A few rules that separate the basket that blooms all summer from the basket that quits in July:

  • Use a 12-inch or larger basket. Anything smaller dries out too fast in real summer heat. The 10-inch baskets at the grocery store are designed for spring color, not summer staying power.
  • Use real potting mix, not garden soil. A basket needs a peat-and-perlite-based mix that holds moisture and drains well. Garden soil compacts and suffocates roots.
  • Water deeply, not often. Light daily watering encourages shallow roots and a stressed plant. Better to water deeply every two or three days (until water runs out the bottom) than to sprinkle every day.
  • Feed every week at half strength. Hanging baskets exhaust their soil nutrients fast. A weekly half-strength liquid feed keeps blooms coming.
  • Move the basket if it’s struggling. A plant that’s wilting daily by 1pm is in too much sun. A plant that’s not blooming is in too much shade. Adjust the location based on what the plant tells you.

What These Eight Have in Common

Every plant on this list evolved in a hot dry climate (tropical Americas, Mediterranean, southern Africa) and treats American summers as normal weather. The hanging basket that fails by July is usually a plant that evolved for cool moist conditions — pansies, fuchsia, ivy geraniums — placed in a setting it can’t survive.

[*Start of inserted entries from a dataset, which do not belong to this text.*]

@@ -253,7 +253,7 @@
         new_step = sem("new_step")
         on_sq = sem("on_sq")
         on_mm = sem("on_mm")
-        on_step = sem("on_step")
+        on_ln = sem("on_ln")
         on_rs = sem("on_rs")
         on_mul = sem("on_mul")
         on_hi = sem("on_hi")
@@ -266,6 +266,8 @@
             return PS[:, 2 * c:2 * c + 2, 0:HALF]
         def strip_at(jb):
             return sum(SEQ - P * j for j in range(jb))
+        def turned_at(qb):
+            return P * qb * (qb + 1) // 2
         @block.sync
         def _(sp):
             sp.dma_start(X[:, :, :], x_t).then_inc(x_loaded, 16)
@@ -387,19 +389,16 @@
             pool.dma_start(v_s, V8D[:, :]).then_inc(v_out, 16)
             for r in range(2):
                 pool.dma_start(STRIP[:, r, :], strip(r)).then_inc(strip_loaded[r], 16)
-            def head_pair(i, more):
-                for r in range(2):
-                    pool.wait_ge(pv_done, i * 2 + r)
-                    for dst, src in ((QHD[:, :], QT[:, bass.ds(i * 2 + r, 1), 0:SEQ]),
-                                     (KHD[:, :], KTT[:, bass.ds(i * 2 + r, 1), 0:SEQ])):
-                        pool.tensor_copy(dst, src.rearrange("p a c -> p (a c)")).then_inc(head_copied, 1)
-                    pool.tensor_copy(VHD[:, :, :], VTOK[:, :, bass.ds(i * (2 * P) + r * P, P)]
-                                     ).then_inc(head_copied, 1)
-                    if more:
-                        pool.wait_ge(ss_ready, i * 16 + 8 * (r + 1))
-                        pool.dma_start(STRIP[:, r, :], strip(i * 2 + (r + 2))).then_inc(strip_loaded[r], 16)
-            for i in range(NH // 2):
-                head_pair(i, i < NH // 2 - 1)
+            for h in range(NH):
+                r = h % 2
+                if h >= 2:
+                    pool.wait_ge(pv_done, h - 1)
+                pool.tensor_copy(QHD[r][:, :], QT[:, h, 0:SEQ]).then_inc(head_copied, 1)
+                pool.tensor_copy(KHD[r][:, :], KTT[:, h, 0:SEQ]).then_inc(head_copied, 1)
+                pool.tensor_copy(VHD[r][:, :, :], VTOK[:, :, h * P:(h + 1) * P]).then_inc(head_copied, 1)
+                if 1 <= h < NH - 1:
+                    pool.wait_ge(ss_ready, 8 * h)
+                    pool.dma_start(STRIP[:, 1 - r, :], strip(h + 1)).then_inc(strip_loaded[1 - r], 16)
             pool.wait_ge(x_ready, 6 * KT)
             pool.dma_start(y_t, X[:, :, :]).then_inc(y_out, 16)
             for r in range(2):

Pick from this list and the basket will look better in August than it did in May.

FAQ

How often should I water a full-sun hanging basket in summer?

In hot weather (85°F+) most full-sun baskets need water every one to two days. In milder weather every two to three days. The actual test is the weight of the basket — lift it; if it’s heavy, skip watering; if it’s light, water deeply until water runs out the drainage holes.

What’s the easiest full-sun hanging basket plant for a beginner?

Lantana or portulaca. Both tolerate heat, dry spells, and missed feedings. Both bloom continuously without deadheading. Either makes a forgiving first hanging basket for a new gardener.

Can I bring hanging baskets indoors over winter?

Lantana, vinca, and verbena can overwinter indoors in a sunny window in zones 5-7, though they often don’t bloom much until they go back outside. Sweet potato vine overwinters as a tuber in a paper bag in the garage. The rest are best treated as one-season annuals.

Two hanging baskets of trailing lantana in pink and yellow on the railing of a sunny porch in late afternoon
Lantana in full sun in August looks better than it did in June. Heat is its preferred weather.